▶ _Records from a data collection_

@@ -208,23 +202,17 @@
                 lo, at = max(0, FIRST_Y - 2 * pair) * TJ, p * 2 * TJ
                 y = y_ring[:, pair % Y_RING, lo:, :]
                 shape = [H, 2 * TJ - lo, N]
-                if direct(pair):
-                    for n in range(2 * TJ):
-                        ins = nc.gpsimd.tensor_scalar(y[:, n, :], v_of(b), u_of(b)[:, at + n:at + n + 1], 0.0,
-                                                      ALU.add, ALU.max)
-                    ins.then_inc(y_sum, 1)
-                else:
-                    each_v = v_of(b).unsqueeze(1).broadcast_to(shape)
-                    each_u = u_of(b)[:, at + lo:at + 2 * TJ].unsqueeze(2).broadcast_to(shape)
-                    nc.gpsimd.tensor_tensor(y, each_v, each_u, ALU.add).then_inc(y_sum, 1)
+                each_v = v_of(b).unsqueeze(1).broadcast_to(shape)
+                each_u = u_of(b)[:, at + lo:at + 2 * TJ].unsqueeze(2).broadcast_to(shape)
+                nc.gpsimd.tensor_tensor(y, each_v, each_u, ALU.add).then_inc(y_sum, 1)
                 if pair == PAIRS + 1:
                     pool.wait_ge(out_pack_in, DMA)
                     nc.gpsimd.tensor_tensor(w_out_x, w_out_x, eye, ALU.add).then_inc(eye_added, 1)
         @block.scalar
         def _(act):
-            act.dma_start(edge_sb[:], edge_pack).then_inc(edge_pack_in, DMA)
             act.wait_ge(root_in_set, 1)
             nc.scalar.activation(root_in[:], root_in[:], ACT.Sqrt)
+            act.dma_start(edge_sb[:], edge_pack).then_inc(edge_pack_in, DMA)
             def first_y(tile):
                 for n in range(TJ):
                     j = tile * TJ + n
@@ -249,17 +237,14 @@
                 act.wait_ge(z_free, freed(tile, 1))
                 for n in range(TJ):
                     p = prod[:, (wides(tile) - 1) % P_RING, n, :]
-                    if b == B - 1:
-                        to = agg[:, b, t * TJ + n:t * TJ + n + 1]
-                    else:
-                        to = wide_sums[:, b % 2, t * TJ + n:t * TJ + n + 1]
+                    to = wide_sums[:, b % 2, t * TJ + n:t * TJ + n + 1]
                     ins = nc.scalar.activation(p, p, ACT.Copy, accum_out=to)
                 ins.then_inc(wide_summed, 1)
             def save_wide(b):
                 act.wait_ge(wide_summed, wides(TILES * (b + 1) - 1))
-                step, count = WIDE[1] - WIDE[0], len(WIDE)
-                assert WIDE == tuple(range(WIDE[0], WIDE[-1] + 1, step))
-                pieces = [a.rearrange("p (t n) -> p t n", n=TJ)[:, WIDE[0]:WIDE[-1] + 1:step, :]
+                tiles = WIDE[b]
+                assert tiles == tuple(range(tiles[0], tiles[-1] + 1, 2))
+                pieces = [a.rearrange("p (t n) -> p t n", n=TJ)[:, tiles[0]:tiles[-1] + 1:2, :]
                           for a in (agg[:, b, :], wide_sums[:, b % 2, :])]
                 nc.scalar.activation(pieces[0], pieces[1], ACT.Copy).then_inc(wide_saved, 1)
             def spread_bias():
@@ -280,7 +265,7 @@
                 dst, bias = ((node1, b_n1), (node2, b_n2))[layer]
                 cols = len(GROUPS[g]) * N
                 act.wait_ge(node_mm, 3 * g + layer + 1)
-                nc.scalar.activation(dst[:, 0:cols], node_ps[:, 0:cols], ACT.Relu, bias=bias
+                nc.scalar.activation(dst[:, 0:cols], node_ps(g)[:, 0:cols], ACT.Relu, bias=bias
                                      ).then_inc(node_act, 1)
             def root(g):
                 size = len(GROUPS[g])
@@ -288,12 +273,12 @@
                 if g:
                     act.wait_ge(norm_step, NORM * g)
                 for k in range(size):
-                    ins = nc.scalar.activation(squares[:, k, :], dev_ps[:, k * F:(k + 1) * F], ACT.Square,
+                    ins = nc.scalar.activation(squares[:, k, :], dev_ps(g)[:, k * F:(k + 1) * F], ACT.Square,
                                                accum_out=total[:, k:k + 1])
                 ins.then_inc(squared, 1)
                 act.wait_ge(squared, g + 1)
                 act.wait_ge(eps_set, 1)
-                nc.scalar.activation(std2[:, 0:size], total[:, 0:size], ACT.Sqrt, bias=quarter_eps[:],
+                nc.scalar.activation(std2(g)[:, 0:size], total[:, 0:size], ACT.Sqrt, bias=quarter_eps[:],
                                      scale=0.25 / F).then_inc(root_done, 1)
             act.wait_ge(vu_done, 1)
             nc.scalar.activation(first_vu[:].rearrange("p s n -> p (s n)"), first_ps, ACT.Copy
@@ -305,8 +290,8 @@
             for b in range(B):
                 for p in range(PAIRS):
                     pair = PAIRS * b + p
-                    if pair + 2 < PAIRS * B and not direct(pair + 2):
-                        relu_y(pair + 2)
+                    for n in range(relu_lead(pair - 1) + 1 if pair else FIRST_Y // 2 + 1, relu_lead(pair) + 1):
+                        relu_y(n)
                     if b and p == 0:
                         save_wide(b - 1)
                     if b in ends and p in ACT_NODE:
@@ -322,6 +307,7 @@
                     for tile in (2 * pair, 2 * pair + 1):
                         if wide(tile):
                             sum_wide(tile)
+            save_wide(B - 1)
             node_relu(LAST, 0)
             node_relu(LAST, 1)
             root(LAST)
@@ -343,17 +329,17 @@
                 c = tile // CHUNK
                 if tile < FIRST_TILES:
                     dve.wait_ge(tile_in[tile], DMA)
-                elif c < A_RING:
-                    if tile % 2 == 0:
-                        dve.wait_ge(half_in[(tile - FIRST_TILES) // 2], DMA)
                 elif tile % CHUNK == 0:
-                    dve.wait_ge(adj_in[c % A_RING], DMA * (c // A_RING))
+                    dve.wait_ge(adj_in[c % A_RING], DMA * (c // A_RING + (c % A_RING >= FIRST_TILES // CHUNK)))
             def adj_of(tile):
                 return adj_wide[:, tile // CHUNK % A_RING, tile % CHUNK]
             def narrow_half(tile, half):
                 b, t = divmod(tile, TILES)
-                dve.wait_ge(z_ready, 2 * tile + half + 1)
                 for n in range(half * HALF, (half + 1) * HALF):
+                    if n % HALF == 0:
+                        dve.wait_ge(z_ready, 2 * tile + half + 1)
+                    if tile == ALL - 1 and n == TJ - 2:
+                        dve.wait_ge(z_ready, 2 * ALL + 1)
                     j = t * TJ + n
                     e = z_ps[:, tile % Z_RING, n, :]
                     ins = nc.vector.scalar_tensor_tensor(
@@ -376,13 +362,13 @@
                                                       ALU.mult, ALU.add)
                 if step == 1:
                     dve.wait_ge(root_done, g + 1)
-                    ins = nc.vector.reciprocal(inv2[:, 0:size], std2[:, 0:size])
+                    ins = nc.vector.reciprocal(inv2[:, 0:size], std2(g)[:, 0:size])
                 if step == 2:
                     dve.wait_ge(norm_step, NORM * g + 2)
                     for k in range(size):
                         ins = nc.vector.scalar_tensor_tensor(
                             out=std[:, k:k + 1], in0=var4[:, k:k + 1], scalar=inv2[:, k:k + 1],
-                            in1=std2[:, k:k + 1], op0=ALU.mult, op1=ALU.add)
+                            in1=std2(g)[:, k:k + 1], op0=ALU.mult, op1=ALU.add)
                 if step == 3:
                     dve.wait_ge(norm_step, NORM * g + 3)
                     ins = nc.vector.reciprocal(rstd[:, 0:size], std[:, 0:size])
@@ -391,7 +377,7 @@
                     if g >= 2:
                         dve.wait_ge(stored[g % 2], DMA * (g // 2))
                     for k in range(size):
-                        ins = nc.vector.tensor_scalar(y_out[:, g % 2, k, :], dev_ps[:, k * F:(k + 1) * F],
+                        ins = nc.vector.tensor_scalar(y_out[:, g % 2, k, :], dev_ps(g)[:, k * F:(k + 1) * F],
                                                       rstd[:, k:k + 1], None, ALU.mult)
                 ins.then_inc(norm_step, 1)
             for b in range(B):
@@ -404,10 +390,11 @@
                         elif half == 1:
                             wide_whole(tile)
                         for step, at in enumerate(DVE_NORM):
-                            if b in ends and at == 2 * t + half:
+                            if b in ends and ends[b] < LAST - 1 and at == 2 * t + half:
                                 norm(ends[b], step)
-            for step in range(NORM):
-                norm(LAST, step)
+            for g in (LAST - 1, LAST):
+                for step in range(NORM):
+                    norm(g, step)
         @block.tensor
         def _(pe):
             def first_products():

▶ _ABOUT THIS TASK_
Scan the records above. Return every line with "Copy" in it.

▶ _ANSWER TO THE EXERCISE_
                     ins = nc.scalar.activation(p, p, ACT.Copy, accum_out=to)
                 nc.scalar.activation(pieces[0], pieces[1], ACT.Copy).then_inc(wide_saved, 1)
             nc.scalar.activation(first_vu[:].rearrange("p s n -> p (s n)"), first_ps, ACT.Copy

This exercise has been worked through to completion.